§ **Directions**
In full and without changes, output the data.

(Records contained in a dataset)
━━━━━━━━
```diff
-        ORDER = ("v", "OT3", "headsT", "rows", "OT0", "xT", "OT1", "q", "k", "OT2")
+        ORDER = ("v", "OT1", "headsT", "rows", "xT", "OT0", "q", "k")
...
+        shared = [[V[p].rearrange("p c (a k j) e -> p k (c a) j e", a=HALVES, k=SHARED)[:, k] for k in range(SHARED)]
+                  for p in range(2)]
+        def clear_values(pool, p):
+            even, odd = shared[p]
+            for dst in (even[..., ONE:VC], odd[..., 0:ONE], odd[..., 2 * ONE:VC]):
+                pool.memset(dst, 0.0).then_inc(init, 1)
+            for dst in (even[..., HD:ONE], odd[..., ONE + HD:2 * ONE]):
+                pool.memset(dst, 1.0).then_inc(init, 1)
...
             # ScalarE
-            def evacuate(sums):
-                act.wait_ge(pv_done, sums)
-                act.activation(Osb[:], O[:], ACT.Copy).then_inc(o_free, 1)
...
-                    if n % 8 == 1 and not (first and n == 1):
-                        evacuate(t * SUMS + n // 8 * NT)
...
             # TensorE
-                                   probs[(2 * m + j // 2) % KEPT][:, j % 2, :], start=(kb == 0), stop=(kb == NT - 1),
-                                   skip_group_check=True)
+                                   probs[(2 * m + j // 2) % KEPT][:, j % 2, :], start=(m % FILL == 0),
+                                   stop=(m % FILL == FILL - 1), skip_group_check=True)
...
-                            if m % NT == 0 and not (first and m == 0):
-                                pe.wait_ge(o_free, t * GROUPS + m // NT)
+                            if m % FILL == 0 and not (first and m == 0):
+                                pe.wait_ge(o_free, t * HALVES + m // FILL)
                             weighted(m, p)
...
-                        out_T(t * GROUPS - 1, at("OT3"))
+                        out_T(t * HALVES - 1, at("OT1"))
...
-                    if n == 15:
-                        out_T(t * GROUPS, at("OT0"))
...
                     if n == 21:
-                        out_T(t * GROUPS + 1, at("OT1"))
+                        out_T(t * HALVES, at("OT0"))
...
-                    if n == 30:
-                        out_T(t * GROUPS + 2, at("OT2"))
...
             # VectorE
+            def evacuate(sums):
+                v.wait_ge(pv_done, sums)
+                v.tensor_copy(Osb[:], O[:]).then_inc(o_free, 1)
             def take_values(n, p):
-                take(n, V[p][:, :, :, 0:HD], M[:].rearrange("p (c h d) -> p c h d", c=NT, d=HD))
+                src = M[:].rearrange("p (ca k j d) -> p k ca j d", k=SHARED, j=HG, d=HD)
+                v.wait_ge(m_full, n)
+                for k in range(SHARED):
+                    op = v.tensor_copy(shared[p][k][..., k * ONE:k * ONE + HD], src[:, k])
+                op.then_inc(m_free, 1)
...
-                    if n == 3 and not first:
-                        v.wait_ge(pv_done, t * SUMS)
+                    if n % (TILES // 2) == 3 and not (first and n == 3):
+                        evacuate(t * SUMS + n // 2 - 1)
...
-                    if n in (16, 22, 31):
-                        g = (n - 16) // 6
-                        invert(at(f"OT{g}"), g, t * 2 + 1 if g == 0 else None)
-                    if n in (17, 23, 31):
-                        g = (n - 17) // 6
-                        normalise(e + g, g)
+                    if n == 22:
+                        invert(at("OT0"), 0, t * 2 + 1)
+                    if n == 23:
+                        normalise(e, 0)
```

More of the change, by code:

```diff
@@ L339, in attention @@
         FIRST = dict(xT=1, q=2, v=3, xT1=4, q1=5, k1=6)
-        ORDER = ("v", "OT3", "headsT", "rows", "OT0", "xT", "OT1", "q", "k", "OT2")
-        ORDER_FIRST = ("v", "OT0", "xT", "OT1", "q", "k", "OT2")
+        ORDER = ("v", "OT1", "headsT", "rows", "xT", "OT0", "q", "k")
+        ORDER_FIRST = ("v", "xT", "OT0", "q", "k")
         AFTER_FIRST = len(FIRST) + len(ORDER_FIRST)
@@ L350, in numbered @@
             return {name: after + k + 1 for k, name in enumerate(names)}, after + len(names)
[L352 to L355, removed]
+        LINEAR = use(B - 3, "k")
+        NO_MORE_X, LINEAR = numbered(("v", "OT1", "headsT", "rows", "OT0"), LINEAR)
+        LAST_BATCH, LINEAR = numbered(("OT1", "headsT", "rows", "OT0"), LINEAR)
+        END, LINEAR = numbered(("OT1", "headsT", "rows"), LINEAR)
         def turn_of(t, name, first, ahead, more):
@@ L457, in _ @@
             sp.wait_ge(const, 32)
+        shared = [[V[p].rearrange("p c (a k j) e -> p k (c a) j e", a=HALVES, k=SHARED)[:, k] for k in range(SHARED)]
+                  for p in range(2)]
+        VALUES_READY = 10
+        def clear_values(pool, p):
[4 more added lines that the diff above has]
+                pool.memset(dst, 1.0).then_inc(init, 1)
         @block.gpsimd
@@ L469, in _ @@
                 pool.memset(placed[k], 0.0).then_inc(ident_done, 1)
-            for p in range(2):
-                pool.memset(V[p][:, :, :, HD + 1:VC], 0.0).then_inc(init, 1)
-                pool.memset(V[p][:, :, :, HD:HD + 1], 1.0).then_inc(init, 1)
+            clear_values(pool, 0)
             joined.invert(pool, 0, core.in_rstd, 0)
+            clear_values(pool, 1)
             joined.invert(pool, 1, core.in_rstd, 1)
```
━━━━━━━━
§ **Task response**
```diff
-        ORDER = ("v", "OT3", "headsT", "rows", "OT0", "xT", "OT1", "q", "k", "OT2")
+        ORDER = ("v", "OT1", "headsT", "rows", "xT", "OT0", "q", "k")
...
+        shared = [[V[p].rearrange("p c (a k j) e -> p k (c a) j e", a=HALVES, k=SHARED)[:, k] for k in range(SHARED)]
+                  for p in range(2)]
+        def clear_values(pool, p):
+            even, odd = shared[p]
+            for dst in (even[..., ONE:VC], odd[..., 0:ONE], odd[..., 2 * ONE:VC]):
+                pool.memset(dst, 0.0).then_inc(init, 1)
+            for dst in (even[..., HD:ONE], odd[..., ONE + HD:2 * ONE]):
+                pool.memset(dst, 1.0).then_inc(init, 1)
...
             # ScalarE
-            def evacuate(sums):
-                act.wait_ge(pv_done, sums)
-                act.activation(Osb[:], O[:], ACT.Copy).then_inc(o_free, 1)
...
-                    if n % 8 == 1 and not (first and n == 1):
-                        evacuate(t * SUMS + n // 8 * NT)
...
             # TensorE
-                                   probs[(2 * m + j // 2) % KEPT][:, j % 2, :], start=(kb == 0), stop=(kb == NT - 1),
-                                   skip_group_check=True)
+                                   probs[(2 * m + j // 2) % KEPT][:, j % 2, :], start=(m % FILL == 0),
+                                   stop=(m % FILL == FILL - 1), skip_group_check=True)
...
-                            if m % NT == 0 and not (first and m == 0):
-                                pe.wait_ge(o_free, t * GROUPS + m // NT)
+                            if m % FILL == 0 and not (first and m == 0):
+                                pe.wait_ge(o_free, t * HALVES + m // FILL)
                             weighted(m, p)
...
-                        out_T(t * GROUPS - 1, at("OT3"))
+                        out_T(t * HALVES - 1, at("OT1"))
...
-                    if n == 15:
-                        out_T(t * GROUPS, at("OT0"))
...
                     if n == 21:
-                        out_T(t * GROUPS + 1, at("OT1"))
+                        out_T(t * HALVES, at("OT0"))
...
-                    if n == 30:
-                        out_T(t * GROUPS + 2, at("OT2"))
...
             # VectorE
+            def evacuate(sums):
+                v.wait_ge(pv_done, sums)
+                v.tensor_copy(Osb[:], O[:]).then_inc(o_free, 1)
             def take_values(n, p):
-                take(n, V[p][:, :, :, 0:HD], M[:].rearrange("p (c h d) -> p c h d", c=NT, d=HD))
+                src = M[:].rearrange("p (ca k j d) -> p k ca j d", k=SHARED, j=HG, d=HD)
+                v.wait_ge(m_full, n)
+                for k in range(SHARED):
+                    op = v.tensor_copy(shared[p][k][..., k * ONE:k * ONE + HD], src[:, k])
+                op.then_inc(m_free, 1)
...
-                    if n == 3 and not first:
-                        v.wait_ge(pv_done, t * SUMS)
+                    if n % (TILES // 2) == 3 and not (first and n == 3):
+                        evacuate(t * SUMS + n // 2 - 1)
...
-                    if n in (16, 22, 31):
-                        g = (n - 16) // 6
-                        invert(at(f"OT{g}"), g, t * 2 + 1 if g == 0 else None)
-                    if n in (17, 23, 31):
-                        g = (n - 17) // 6
-                        normalise(e + g, g)
+                    if n == 22:
+                        invert(at("OT0"), 0, t * 2 + 1)
+                    if n == 23:
+                        normalise(e, 0)
```

More of the change, by code:

```diff
@@ L339, in attention @@
         FIRST = dict(xT=1, q=2, v=3, xT1=4, q1=5, k1=6)
-        ORDER = ("v", "OT3", "headsT", "rows", "OT0", "xT", "OT1", "q", "k", "OT2")
-        ORDER_FIRST = ("v", "OT0", "xT", "OT1", "q", "k", "OT2")
+        ORDER = ("v", "OT1", "headsT", "rows", "xT", "OT0", "q", "k")
+        ORDER_FIRST = ("v", "xT", "OT0", "q", "k")
         AFTER_FIRST = len(FIRST) + len(ORDER_FIRST)
@@ L350, in numbered @@
             return {name: after + k + 1 for k, name in enumerate(names)}, after + len(names)
[L352 to L355, removed]
+        LINEAR = use(B - 3, "k")
+        NO_MORE_X, LINEAR = numbered(("v", "OT1", "headsT", "rows", "OT0"), LINEAR)
+        LAST_BATCH, LINEAR = numbered(("OT1", "headsT", "rows", "OT0"), LINEAR)
+        END, LINEAR = numbered(("OT1", "headsT", "rows"), LINEAR)
         def turn_of(t, name, first, ahead, more):
@@ L457, in _ @@
             sp.wait_ge(const, 32)
+        shared = [[V[p].rearrange("p c (a k j) e -> p k (c a) j e", a=HALVES, k=SHARED)[:, k] for k in range(SHARED)]
+                  for p in range(2)]
+        VALUES_READY = 10
+        def clear_values(pool, p):
[4 more added lines that the diff above has]
+                pool.memset(dst, 1.0).then_inc(init, 1)
         @block.gpsimd
@@ L469, in _ @@
                 pool.memset(placed[k], 0.0).then_inc(ident_done, 1)
-            for p in range(2):
-                pool.memset(V[p][:, :, :, HD + 1:VC], 0.0).then_inc(init, 1)
-                pool.memset(V[p][:, :, :, HD:HD + 1], 1.0).then_inc(init, 1)
+            clear_values(pool, 0)
             joined.invert(pool, 0, core.in_rstd, 0)
+            clear_values(pool, 1)
             joined.invert(pool, 1, core.in_rstd, 1)
```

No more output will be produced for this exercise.